Так вот сегодня я напомнил товарищу Сталину об этой истории и спросил: «Сегодня отправим других инженеров. Какая гарантия, что и этих не попытаются поставить к стенке?»
Товарищ Сталин повернулся к Меркулову и спрашивает у него: «Кто у нас может обеспечить такую безопасность инженерам?». Тот отвечает: «Мы, конечно, Иосиф Виссарионович!» «Вот и отлично, - говорит Сталин, - значит, Вам лично надо поехать и, кстати, возглавить оперативную группу инженеров!». Попыхтел трубкой и добавил: «А то они скромные и их всякий дядя может обидеть… Вас ведь не обидят». Вот почему, совсем неожиданно Вашу тройку возглавляет Меркулов. Думаю, он этого не предвидел. Вы же из этого должны понять, какое значение придаёт Иосиф Виссарионович вашей миссии.

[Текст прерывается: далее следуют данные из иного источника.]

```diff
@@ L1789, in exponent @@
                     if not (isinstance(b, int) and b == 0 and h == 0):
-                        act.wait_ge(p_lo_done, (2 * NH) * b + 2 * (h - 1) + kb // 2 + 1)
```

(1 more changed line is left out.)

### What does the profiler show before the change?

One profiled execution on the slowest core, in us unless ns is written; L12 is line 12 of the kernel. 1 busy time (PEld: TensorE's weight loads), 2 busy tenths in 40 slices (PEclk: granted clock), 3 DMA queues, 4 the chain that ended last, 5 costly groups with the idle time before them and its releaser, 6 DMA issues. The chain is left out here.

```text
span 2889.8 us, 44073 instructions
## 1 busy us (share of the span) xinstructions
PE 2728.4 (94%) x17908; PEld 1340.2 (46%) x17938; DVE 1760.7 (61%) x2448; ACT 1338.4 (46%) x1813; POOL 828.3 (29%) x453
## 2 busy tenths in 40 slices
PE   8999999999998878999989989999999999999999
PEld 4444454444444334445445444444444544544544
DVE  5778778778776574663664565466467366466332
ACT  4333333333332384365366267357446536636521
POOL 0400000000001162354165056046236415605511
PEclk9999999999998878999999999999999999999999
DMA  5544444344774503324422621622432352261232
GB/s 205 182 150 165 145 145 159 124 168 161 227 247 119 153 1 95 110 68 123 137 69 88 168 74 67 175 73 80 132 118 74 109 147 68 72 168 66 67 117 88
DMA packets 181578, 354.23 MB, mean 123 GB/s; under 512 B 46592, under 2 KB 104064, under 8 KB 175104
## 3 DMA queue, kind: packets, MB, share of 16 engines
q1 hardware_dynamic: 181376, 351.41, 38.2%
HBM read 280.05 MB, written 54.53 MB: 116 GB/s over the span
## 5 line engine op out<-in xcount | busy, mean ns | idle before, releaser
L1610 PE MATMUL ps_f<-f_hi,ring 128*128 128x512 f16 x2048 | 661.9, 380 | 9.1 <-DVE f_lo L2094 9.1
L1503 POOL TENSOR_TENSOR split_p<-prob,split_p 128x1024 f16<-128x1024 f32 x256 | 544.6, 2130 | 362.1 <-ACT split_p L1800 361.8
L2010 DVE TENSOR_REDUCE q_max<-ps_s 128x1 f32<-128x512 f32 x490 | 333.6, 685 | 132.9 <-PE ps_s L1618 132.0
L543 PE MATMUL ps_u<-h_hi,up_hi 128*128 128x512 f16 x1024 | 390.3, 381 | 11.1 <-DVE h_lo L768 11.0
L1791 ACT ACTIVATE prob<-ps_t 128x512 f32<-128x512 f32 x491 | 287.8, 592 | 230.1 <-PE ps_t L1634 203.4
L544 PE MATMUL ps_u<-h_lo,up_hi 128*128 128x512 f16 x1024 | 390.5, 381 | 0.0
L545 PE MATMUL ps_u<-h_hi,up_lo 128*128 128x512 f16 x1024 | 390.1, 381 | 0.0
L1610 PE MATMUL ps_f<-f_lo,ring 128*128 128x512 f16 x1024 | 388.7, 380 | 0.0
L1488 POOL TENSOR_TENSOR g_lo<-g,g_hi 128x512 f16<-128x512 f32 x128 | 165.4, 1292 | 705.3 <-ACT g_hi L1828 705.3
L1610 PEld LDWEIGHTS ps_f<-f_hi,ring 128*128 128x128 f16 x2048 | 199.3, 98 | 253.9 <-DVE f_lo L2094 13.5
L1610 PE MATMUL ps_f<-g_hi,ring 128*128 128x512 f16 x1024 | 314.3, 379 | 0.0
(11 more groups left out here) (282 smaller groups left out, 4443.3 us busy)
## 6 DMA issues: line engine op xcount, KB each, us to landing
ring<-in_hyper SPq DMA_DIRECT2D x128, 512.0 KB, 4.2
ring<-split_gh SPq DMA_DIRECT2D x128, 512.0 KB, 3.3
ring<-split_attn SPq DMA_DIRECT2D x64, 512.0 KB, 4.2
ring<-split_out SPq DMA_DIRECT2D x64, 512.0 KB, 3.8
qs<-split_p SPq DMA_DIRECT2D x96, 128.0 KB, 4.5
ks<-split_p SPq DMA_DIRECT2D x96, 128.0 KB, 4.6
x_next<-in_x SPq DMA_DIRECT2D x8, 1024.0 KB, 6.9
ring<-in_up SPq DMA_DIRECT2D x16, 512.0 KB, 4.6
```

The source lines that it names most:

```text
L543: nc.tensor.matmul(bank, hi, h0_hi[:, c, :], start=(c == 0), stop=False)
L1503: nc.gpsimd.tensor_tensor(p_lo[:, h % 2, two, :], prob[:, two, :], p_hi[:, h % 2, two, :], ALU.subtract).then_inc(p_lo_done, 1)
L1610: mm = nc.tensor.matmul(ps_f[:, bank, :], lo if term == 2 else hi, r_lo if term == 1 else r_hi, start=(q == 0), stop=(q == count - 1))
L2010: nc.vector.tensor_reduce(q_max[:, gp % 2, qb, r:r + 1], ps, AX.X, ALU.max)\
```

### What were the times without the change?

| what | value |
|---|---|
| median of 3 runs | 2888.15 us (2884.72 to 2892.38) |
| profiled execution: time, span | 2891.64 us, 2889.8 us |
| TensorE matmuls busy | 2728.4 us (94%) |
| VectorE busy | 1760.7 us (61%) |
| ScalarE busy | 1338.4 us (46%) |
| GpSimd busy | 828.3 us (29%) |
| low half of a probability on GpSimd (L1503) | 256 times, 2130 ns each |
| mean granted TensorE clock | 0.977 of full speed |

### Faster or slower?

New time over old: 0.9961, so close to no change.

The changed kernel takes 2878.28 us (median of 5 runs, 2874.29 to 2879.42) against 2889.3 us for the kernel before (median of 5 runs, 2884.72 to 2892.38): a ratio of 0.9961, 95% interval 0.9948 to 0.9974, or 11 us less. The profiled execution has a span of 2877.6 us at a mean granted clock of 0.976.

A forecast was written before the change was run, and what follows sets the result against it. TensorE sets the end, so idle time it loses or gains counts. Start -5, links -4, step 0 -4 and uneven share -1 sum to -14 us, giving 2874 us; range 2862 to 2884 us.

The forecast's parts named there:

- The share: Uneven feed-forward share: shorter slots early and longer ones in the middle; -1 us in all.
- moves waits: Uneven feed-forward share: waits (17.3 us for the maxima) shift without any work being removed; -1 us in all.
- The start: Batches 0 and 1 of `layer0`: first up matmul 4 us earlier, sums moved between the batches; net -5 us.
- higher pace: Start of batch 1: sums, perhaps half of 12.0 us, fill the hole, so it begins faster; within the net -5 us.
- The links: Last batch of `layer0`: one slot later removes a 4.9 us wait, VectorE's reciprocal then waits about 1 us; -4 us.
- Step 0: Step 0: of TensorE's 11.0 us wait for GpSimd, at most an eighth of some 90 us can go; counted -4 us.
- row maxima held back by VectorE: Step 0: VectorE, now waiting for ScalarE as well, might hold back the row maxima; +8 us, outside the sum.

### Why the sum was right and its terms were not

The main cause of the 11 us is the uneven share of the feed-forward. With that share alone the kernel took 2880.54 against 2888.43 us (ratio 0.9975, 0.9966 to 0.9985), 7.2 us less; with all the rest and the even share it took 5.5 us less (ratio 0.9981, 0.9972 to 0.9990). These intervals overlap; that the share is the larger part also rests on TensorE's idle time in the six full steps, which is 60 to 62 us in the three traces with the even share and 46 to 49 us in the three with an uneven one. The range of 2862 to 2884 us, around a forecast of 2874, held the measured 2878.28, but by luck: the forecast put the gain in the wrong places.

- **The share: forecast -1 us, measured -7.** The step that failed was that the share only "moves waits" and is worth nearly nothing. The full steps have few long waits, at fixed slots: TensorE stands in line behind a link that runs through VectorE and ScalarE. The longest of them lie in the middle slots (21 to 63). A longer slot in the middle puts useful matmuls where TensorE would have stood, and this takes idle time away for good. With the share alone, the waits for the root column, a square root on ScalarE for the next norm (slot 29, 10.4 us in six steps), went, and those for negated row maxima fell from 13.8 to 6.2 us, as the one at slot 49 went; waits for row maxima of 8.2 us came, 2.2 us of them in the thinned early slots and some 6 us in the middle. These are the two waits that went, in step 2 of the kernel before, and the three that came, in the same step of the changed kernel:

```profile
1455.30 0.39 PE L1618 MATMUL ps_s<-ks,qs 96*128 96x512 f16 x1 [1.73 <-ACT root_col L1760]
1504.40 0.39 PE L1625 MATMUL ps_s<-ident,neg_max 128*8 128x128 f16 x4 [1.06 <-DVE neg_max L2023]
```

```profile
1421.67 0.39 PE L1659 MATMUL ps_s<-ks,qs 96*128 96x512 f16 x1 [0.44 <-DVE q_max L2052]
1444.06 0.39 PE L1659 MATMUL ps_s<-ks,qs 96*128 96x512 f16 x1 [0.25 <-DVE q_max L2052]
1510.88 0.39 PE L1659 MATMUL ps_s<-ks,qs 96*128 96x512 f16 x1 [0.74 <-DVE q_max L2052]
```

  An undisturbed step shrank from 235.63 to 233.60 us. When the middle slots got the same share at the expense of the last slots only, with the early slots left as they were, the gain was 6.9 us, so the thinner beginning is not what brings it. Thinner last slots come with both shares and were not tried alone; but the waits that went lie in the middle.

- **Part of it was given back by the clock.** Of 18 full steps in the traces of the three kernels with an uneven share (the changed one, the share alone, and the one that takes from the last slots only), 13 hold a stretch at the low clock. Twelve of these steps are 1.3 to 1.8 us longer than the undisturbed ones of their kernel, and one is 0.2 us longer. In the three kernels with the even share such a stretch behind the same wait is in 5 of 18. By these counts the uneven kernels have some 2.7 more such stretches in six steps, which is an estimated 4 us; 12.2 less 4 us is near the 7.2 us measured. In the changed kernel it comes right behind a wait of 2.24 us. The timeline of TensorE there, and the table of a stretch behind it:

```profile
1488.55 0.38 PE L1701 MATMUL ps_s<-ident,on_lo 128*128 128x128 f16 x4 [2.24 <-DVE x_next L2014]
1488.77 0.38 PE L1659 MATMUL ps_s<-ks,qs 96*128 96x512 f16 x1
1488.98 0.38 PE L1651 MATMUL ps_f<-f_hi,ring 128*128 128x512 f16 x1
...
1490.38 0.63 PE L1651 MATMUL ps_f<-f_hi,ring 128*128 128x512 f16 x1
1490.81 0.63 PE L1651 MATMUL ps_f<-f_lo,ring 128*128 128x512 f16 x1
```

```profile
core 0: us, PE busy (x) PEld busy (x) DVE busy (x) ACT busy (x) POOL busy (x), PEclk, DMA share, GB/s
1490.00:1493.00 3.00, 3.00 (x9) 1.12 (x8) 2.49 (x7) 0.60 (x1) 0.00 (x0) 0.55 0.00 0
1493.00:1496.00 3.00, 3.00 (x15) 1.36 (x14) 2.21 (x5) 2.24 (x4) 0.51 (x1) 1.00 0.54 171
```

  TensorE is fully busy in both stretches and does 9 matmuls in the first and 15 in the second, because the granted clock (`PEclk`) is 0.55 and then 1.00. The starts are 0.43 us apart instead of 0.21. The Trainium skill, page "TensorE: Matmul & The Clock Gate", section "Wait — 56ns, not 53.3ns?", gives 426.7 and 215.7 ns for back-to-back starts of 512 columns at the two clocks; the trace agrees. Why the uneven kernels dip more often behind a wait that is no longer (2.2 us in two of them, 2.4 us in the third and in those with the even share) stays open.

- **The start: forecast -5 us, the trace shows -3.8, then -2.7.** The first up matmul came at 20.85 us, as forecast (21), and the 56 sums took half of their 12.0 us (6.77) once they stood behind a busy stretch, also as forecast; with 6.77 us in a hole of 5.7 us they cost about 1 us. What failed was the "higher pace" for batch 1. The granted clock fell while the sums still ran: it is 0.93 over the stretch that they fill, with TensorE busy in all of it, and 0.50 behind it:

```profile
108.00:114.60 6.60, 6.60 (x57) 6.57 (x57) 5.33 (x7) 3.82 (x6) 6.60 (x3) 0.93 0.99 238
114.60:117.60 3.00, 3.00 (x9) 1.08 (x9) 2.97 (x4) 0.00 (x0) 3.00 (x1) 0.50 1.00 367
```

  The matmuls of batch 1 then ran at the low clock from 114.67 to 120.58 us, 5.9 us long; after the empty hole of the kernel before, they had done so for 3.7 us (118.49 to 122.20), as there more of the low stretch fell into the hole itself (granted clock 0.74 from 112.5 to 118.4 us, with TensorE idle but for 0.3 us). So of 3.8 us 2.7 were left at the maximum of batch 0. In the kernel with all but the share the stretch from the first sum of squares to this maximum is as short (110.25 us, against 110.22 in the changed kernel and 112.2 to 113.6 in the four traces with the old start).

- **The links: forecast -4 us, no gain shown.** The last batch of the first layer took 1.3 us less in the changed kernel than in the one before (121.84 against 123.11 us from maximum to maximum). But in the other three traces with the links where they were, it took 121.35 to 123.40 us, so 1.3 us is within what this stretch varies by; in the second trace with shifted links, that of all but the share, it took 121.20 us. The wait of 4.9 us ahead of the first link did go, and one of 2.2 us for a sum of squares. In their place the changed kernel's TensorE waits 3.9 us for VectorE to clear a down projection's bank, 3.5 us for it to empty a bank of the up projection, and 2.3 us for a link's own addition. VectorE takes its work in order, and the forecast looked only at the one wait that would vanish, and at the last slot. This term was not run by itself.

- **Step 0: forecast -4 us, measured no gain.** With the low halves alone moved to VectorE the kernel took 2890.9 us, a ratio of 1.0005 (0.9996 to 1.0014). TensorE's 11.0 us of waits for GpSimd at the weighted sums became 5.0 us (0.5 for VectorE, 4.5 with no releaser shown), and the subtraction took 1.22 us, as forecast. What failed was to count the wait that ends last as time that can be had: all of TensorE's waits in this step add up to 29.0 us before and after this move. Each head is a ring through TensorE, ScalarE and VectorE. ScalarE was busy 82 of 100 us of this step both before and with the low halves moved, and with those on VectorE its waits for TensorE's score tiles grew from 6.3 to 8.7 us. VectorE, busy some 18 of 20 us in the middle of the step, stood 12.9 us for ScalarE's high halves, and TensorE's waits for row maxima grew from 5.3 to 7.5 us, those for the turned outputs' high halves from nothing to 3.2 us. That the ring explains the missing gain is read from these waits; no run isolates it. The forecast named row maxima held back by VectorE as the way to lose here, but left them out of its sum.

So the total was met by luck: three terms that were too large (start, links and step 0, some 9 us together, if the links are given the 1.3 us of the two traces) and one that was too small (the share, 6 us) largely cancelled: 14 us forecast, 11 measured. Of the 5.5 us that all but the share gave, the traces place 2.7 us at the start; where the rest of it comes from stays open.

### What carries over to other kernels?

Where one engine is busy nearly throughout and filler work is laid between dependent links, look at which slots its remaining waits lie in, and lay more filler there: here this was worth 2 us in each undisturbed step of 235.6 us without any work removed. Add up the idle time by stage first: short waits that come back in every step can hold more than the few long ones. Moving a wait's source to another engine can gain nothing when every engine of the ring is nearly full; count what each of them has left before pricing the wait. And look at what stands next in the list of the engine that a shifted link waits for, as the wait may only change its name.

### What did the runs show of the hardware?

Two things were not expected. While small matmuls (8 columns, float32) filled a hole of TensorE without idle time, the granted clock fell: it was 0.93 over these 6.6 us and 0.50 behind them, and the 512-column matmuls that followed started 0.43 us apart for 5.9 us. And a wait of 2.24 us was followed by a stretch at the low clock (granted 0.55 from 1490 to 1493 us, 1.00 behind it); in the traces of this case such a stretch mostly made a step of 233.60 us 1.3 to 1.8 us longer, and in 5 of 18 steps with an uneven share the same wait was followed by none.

Алексей Ильич Морин, рукой с изящно откинутым мизинцем поправил пенсне, вежливо покашлял и спросил:
– А можно ли осведомиться, товарищ генерал, куда именно мы должны отбыть?
Генерал поднялся, вышел из-за стола, прошёлся, потёр рукой высокий лоб.
– Об этом, кроме нас, никто не должен знать. Даже в ваших командировочных предписаниях будет указано, что вы поступаете в распоряжение Меркулова. Без указания пункта назначения. Вылетите самолётом… Железная дорога перерезана… Котляр словно выдавил из себя: … в Ленинград.
– Что?
– Да. Положение пока ещё не катастрофическое, но очень сложное. Поэтому меры надо предпринимать уже сейчас… Вам нужно поторопиться. Получите документы, командировочные. К тринадцати ноль-ноль вам надо быть на Центральном аэродроме. Я распоряжусь, чтобы вам дали мою машину.
Мы попрощались.
Когда все формальности были завершены, спустились во двор и по Москве – озарённой ярким солнцем, но угрюмой после жестокого налёта – на тёмно-синем ЗИСе помчались на аэродром. К часу мы были на месте.
Приказ на посадку
Через полчаса прибыл заместитель наркома Берии – Меркулов. За прямоугольными стекляшками пенсне – глаза не рассмотришь. Средний рост. Надменно вскинутая голова. Отчуждённо внимательная и тем подчёркнутая холодность.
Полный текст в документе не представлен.